Требукова я видела пару раз. Один раз издалека. А второй раз вблизи. Он был огромным, до самого потолка. Во второй раз, хотя мы и оказались рядом, я его толком разглядеть не успела. Я вдруг лишилась точки опоры, и шею сдавило так, что в глазах потемнело: это Требуков поднял меня за шиворот. Когда ноги мои снова коснулись пола, я обнаружила, что стою, уткнувшись носом в закрытую дверь. А Требуков глухо цедит сквозь зубы: «Ваш жжжиии… (тут было неразборчиво) мешается под ногами. Уберите ее отсюда». Мне тогда было три года.)
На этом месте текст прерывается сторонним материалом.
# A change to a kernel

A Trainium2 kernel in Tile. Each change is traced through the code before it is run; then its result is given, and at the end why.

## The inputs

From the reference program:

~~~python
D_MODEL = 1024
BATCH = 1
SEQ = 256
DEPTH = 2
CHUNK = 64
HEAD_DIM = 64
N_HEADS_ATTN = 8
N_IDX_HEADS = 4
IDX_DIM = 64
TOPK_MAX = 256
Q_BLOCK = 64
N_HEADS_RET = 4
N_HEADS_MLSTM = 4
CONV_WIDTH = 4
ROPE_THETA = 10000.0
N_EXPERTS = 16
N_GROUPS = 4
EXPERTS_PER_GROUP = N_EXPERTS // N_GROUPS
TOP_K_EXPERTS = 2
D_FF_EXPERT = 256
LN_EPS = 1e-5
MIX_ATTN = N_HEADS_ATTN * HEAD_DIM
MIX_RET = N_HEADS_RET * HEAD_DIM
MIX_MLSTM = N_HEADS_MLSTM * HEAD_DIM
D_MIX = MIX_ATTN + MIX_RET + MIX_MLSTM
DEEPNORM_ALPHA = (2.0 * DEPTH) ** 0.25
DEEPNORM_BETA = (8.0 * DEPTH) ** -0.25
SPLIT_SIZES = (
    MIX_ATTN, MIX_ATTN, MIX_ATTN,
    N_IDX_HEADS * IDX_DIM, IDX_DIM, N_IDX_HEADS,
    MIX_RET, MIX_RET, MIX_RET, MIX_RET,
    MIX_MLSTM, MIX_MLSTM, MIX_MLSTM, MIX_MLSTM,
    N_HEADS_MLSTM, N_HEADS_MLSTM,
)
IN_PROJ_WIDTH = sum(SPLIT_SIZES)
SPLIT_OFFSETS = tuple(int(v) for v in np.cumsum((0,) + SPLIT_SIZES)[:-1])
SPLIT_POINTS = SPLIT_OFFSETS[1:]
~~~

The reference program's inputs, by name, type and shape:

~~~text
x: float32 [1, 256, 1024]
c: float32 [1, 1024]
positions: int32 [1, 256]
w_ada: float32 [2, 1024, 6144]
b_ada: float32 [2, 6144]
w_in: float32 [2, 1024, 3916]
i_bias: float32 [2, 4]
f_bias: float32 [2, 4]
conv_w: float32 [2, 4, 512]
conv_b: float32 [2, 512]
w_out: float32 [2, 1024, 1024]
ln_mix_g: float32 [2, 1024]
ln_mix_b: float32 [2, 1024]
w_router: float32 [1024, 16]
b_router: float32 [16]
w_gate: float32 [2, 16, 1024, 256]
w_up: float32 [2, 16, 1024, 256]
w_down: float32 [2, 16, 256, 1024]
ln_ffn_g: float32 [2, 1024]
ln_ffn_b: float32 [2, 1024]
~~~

В общем, я любила гулять и когда меня уводили со двора обратно домой, устраивала рев.
Но на маму мой рев никакого впечатления не производит. Она говорит даже тише обычного:
– Мариночка, плачь – не плачь, слезами делу не поможешь. Домой все равно идти придется.
Принцип «все надо объяснять», утверждала мама с нескрываемым торжеством, в моем случае действовал просто великолепно. Чуть ли не с первого раза. На второй день я уже просто всхлипывала. А на третий сама говорила:
– Плачь – не плачь, слезами не поможешь… – утирала слезы и брела к подъезду.
Так что мама мне все объясняла. По крайней мере, ей казалось, что она все объясняет.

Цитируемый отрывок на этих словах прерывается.